Hacker News new | ask | show | jobs
by taneq 1702 days ago
As a non-mathematician this seems to be lacking a little something. Would you not want your paper to provide some indication of what you're attempting to communicate and why? Or is that information (as the joke goes) possible, and therefore trivial, to infer?
2 comments

A great deal of maths is that you get to use theorems for purposes that they were not intended for. Presenting the theorem in a "pure" form thus allows to approach it without pre-conceptions.

I love the analogy with cooking recipes in another comment. Math papers are like recipe books, deliberately devoid of their social context. The same recipe may mean different things to different cooks, even contradictory! Having a clean, neutral description of the recipe allows both cooks to safely refer to the exact same recipe, without endorsing contexts that they may find odious.

I agree that knowing the context in which a recipe was created, and the contexts where it has been used, is very useful. But it would be extremely annoying to have this explanation interleaved with the recipe description itself. This information is best kept separate. Then, at the beginning of the recipe you can have a list of links to cooks who have written different things about it.

> A great deal of maths is that you get to use theorems for purposes that they were not intended for. Presenting the theorem in a "pure" form thus allows to approach it without pre-conceptions.

Plenty of physics papers end up being useful in ways the authors never conceived. I don't think the authors writing down their best guess of the importance of their results, prevents others from using the results or techniques in alternate ways. In fact, I frequently see this happening.

But the authors writing down their best guess of the importance of their results helps others judge the minimum importance of the results, and decide whether they want to read the paper in the first place.

> But the authors writing down their best guess of the importance of their results helps others judge the minimum importance of the results, and decide whether they want to read the paper in the first place.

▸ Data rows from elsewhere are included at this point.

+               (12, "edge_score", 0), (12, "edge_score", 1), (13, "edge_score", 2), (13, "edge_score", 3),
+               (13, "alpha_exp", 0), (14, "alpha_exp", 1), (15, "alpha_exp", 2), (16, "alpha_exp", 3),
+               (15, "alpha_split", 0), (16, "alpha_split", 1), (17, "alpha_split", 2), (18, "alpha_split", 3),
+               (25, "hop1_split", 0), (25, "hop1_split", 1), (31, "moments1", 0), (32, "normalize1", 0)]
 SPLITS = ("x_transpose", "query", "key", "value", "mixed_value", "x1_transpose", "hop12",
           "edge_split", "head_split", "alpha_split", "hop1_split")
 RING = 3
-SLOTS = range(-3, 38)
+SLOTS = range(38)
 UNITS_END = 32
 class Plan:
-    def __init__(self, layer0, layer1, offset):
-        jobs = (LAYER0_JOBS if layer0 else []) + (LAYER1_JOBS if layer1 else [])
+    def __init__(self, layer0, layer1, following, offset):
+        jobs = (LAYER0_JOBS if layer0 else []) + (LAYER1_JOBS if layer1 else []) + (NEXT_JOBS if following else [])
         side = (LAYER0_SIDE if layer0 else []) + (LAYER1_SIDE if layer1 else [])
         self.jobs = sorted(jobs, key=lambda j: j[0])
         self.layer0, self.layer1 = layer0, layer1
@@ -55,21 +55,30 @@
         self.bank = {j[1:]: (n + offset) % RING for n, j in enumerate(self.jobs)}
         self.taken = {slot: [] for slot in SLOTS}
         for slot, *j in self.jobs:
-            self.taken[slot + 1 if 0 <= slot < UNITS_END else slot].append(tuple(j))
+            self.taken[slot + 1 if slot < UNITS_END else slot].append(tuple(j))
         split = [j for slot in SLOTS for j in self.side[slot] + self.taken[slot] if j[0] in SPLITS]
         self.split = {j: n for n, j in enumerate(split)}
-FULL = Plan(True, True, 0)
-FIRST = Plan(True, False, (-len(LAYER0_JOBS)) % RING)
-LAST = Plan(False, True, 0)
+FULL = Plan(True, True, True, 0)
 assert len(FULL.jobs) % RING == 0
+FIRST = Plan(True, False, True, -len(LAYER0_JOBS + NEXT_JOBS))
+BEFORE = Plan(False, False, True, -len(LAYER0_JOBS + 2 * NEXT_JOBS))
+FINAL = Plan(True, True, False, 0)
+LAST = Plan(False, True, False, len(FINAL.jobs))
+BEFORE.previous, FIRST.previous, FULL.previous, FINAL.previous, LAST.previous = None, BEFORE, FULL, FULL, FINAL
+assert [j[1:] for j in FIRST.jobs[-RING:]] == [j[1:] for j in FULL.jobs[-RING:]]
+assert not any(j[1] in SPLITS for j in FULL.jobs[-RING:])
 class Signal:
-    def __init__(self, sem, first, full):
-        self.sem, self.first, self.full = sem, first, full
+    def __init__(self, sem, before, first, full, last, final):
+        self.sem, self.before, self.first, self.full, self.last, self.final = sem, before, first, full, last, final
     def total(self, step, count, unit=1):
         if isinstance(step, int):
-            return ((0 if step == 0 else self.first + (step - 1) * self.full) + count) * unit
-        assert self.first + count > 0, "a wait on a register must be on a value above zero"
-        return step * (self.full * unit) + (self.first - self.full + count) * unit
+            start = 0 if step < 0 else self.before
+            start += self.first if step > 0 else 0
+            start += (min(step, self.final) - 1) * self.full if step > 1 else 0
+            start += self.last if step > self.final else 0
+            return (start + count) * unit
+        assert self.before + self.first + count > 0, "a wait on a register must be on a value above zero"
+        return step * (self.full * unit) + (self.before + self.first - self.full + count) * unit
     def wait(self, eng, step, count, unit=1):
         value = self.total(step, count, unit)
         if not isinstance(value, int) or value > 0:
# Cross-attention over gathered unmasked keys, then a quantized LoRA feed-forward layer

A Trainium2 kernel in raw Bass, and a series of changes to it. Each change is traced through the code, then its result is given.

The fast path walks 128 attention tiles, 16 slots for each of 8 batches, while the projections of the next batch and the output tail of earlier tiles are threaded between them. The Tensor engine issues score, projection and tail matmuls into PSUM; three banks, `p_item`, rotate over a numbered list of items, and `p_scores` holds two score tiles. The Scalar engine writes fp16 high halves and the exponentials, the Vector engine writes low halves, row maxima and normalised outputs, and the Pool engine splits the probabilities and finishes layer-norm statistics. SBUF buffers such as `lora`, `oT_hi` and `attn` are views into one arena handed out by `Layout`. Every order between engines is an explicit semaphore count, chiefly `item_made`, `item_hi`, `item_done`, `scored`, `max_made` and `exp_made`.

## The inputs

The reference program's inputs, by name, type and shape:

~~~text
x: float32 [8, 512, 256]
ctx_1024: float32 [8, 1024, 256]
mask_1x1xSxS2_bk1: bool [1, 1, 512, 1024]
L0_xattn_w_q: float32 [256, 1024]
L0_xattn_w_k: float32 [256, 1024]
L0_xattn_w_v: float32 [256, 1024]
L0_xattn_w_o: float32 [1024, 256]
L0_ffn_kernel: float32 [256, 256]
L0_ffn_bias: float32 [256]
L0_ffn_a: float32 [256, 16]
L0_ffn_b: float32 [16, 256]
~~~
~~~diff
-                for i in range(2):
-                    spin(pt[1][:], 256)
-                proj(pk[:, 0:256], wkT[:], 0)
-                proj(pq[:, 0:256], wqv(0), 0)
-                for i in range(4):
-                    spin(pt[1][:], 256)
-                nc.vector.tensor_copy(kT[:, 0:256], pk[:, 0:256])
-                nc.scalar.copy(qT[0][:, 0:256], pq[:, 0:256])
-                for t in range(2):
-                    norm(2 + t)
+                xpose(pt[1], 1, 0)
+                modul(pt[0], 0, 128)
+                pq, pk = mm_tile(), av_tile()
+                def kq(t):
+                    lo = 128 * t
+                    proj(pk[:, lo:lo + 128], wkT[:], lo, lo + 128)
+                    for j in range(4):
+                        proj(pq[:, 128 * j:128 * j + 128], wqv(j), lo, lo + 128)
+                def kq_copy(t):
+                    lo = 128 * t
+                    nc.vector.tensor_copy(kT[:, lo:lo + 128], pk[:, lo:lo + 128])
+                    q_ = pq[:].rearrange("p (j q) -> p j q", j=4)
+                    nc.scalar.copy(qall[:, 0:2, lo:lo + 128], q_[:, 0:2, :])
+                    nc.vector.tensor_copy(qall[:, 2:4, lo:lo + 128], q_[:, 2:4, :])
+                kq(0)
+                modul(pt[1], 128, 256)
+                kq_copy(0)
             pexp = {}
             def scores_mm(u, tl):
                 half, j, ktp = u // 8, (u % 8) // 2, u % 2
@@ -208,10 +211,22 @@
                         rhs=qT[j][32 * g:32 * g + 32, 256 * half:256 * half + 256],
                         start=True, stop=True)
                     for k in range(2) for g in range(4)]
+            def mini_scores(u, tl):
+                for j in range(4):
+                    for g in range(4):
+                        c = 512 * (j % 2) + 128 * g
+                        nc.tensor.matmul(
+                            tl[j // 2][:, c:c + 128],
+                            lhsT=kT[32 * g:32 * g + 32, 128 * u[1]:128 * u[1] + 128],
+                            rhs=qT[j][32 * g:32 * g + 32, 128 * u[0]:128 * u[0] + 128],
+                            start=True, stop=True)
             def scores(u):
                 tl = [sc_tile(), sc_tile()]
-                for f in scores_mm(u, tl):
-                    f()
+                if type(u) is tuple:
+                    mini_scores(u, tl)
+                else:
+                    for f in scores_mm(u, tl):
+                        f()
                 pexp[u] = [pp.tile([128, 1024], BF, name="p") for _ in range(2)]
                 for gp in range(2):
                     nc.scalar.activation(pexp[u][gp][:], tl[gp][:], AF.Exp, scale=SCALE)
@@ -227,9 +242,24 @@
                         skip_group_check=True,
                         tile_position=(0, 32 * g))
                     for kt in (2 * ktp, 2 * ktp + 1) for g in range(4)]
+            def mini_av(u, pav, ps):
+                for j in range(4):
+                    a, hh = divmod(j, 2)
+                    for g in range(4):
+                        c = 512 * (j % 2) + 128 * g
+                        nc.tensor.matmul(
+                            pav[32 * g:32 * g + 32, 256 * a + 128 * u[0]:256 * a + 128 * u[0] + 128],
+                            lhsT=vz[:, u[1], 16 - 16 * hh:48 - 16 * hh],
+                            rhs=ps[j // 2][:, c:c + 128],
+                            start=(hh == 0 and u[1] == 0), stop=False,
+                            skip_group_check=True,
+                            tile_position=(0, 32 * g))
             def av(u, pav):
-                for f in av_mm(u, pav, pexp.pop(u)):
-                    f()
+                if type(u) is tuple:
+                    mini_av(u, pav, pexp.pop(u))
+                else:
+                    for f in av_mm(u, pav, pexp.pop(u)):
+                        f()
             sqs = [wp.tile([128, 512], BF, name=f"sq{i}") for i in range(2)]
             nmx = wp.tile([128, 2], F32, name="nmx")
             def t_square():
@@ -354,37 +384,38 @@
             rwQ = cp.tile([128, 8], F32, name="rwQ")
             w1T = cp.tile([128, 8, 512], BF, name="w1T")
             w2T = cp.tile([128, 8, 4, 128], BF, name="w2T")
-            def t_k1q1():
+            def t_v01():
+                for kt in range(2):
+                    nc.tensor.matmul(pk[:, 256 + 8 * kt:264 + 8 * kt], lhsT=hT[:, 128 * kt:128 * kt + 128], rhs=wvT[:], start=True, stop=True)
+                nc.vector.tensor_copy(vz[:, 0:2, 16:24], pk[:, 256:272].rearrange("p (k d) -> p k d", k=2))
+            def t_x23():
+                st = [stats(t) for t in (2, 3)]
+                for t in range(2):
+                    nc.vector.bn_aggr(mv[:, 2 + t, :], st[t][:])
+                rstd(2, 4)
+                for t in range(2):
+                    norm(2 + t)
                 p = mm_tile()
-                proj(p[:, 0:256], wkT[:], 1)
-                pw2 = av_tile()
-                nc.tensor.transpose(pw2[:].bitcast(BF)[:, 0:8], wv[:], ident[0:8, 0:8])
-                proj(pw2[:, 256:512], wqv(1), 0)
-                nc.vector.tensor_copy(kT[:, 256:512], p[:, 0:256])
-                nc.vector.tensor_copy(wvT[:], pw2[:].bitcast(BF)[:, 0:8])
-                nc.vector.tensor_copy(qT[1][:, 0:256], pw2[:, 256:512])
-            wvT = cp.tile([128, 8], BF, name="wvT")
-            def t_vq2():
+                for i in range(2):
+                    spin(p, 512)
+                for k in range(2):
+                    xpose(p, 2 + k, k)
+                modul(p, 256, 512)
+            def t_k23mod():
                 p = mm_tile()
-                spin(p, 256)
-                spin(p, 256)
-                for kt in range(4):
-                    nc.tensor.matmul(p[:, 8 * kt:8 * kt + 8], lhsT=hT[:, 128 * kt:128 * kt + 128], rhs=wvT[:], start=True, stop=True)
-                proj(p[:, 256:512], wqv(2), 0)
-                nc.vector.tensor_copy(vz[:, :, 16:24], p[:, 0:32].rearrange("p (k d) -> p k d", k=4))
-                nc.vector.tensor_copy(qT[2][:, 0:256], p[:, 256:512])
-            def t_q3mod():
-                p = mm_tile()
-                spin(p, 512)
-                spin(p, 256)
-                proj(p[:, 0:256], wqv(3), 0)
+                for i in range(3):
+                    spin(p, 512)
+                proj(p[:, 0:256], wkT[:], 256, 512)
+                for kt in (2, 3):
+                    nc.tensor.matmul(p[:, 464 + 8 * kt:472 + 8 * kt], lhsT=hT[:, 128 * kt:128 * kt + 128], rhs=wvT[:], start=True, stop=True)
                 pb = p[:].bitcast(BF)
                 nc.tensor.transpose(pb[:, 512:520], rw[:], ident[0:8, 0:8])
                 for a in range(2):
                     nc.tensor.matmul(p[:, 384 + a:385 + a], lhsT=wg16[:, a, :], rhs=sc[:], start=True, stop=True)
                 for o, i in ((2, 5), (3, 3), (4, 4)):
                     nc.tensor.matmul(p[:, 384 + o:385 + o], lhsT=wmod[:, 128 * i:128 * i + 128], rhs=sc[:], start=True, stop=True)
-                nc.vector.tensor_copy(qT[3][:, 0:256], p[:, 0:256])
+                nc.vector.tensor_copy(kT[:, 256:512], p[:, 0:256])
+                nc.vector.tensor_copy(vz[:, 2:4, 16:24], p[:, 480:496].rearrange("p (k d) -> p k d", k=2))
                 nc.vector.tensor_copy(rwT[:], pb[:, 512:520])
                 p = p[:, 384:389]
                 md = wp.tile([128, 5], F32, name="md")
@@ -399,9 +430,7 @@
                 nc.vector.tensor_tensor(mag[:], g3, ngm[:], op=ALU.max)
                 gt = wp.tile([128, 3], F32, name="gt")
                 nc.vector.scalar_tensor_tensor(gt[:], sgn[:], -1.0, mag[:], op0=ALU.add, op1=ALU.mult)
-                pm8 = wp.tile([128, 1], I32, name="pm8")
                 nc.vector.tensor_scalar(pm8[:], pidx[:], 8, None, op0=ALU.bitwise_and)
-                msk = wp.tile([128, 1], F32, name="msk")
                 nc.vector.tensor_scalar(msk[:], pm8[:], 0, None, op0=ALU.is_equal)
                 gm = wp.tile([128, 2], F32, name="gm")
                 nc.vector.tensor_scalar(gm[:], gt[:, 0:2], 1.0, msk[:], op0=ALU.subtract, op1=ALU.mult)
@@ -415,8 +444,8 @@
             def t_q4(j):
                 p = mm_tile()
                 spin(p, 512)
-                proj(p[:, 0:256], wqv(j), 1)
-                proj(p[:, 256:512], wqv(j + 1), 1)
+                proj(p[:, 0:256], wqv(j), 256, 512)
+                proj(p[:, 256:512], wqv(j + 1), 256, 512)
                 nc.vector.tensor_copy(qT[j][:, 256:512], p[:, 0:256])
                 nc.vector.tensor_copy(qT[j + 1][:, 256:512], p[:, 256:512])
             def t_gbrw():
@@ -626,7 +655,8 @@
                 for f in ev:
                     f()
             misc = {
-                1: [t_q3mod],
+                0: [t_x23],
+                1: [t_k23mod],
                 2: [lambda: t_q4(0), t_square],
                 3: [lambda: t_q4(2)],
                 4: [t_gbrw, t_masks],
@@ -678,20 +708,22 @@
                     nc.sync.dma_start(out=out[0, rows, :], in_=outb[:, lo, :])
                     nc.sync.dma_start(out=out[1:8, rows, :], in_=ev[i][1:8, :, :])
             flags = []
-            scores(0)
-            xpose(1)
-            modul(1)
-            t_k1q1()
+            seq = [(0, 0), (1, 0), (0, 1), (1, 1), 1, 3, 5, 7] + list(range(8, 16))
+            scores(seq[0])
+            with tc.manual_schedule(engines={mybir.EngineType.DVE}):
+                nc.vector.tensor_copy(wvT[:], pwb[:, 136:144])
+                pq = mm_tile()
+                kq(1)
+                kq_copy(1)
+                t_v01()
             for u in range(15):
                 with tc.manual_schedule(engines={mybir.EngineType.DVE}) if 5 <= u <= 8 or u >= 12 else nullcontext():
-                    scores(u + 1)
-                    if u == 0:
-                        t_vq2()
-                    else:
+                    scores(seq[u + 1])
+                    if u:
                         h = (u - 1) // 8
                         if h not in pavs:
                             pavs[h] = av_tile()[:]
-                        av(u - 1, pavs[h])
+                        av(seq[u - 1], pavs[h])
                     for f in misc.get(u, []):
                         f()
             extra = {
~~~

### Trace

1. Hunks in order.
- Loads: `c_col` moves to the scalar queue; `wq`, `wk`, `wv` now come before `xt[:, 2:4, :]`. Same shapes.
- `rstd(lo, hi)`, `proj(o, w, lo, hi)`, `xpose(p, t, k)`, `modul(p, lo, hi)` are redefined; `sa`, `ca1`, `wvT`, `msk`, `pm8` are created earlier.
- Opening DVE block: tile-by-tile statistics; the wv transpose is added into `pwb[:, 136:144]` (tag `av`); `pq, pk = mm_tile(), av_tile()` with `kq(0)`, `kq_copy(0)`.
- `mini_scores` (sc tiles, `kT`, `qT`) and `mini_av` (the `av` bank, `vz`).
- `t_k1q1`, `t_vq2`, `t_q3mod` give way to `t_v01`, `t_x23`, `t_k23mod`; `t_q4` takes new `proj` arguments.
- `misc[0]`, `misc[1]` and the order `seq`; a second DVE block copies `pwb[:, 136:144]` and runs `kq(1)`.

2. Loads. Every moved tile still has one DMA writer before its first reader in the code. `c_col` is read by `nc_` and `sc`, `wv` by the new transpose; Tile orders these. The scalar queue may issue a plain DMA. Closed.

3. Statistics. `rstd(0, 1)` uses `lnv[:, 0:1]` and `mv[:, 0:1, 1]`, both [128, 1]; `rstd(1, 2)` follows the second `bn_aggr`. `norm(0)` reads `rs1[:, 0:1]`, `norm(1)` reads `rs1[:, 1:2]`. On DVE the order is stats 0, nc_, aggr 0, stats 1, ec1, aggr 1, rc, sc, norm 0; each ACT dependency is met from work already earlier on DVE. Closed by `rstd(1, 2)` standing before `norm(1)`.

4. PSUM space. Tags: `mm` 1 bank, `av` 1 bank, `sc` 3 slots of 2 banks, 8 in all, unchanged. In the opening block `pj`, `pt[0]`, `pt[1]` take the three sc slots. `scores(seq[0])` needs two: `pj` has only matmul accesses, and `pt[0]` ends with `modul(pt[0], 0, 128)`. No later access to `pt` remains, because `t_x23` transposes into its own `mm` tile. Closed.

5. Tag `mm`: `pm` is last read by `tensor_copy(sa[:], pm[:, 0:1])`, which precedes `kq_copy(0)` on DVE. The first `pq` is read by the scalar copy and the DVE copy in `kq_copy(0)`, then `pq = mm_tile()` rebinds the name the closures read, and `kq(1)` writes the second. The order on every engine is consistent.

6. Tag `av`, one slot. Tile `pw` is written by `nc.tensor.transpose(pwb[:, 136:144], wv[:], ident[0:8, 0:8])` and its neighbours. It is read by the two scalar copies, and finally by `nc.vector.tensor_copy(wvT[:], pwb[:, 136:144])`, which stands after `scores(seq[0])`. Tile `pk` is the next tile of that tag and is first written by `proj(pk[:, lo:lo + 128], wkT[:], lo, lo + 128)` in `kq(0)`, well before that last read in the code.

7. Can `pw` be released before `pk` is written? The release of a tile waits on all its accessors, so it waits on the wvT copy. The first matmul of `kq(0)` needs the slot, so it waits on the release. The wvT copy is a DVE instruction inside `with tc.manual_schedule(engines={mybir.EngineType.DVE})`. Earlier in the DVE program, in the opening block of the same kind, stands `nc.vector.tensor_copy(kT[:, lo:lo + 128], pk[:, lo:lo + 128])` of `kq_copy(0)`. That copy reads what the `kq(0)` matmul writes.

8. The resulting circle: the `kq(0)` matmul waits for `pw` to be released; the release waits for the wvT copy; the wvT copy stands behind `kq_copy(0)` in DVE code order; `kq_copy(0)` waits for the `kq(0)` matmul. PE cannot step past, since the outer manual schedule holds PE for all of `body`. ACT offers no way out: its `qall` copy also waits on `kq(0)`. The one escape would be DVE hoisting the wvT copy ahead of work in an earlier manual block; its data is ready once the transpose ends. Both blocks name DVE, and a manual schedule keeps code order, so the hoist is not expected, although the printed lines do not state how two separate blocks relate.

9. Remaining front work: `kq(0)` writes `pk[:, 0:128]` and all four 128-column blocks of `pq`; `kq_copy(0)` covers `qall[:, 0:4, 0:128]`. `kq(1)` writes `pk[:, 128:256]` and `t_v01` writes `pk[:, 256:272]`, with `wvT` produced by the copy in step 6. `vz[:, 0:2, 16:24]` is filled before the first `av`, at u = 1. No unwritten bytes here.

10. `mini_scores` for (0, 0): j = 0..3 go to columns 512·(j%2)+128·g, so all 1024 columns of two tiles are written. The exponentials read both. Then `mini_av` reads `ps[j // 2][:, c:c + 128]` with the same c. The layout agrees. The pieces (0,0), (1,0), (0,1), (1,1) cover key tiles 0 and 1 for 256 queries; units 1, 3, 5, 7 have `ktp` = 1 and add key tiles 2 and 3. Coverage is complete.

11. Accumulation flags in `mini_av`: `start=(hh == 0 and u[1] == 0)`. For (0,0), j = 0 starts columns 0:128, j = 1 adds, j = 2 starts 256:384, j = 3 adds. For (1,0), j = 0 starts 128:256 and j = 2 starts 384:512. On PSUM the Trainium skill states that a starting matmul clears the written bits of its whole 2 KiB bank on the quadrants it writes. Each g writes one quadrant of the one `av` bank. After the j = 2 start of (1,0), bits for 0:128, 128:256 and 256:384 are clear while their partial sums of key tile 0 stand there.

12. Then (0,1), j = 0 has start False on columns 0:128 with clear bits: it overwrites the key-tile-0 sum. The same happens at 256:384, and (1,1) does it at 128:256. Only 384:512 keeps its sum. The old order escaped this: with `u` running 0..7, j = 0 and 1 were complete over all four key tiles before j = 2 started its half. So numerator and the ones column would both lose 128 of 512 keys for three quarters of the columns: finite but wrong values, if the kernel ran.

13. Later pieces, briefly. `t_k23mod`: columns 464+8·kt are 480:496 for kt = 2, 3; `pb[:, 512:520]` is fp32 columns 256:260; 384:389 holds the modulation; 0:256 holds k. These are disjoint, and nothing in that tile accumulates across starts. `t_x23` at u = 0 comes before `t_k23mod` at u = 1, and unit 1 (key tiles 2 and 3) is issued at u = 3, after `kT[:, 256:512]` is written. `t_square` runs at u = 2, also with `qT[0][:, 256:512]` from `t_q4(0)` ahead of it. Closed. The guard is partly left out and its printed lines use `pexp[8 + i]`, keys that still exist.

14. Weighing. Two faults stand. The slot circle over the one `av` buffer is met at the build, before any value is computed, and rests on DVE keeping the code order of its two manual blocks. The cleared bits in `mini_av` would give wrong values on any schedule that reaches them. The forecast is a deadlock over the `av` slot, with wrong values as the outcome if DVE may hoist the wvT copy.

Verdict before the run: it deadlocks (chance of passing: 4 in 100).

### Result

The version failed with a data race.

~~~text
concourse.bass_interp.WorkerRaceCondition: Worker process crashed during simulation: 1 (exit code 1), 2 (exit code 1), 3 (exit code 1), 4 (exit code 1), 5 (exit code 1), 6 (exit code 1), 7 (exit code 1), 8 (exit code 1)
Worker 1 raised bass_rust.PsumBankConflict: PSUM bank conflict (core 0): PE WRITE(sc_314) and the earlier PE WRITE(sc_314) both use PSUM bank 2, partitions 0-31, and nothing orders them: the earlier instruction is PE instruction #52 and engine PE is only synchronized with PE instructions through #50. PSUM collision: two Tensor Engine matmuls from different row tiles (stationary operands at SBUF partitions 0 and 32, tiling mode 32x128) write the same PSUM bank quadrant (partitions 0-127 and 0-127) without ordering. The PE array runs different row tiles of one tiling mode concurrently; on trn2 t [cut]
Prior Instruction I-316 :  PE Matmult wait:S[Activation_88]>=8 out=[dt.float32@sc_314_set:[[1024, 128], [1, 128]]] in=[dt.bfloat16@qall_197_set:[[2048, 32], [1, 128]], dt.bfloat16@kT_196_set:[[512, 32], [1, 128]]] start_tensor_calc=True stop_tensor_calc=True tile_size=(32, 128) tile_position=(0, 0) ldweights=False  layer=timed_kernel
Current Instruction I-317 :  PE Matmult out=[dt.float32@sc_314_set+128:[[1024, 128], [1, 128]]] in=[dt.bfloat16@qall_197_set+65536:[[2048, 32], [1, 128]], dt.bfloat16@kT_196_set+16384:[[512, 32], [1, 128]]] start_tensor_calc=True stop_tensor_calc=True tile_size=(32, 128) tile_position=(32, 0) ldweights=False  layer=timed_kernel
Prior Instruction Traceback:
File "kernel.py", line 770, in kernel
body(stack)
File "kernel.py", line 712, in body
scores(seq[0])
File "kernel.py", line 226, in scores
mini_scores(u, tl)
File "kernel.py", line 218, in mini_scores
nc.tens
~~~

In many cases it will be unlikely that the authors even know the importance of the results. Forcing them to come up with an explanation would be useless at best, and an unbearable burden at worst (e.g., when a student has proved a theorem proposed by his advisor).

There are mathematical reviews, where mathematicians with a higher-level view on the field point to particular papers and explain their importance. Also, many journals have an editorial column that explains the papers on each issue.

While I was teaching c++ I would sometimes look at programs from a colleague and try to rewrite them in a more teachable form using c++14.

The abstraction capabilities in modern c++ made it more fun and allowed me to condense programs in totally unexpected ways. More abstract code was simpler and sometimes easier to understand.

But after a while (usually my version 4 or 5) if I abstracted it too much (Templatized it, made work for Unicode or char types) etc. the complexity would shoot up again. It became incomprehensible even to me even though I had written it. I knew it worked because it gave the same result but it was no longer anchored/rooted in anything real.

There is a zone of usefulness that is between the completely abstract and the concrete. Physics lives in this zone…it uses mathematics but they don’t feel the need to generalize to N dimensions or to assume the constants of nature are variable—unless they have to.

This is why all good descriptions of mathematics start by showing a concrete problem they want to solve. Gauss invented the FFT algorithm to simplify his calculations of the orbit of Ceres. He had the numbers in front of him and tried to reduce his computational workload by exploiting a repeated pattern in the computations. Teaching the FFT as a fait acompli and showing asteroid orbit as a sample application is ass backwards.

Reminds me of my general principle of the best solutions being "square" in the sense that the effort you expend on them is quite similar on any axis. By the time you're past abstraction's diminishing returns for the given problem, you're spending way more effort on that than anything else (which is understandable - it's fun!) and your efforts aren't "square" any more.

(A toy example of the 'square' thing - imagine you have to make 10,000 widgets for 1 dollar each. Making them all by hand for $1 without optimizing the process would be inefficient. So would spending $9,999 to build a machine which could make widgets for $0.0001. But spending $100 to optimize production so you can make the widgets for $0.01 each is a massive win ($200 cost vs. $10,000 for the other alternatives.)

That is an interesting thought. What’s it an example of? Convex optimization?
As a mathematician, let me assure you that the point of view in that comment is not popular amongst mathematicians.

You are absolutely right, context is king.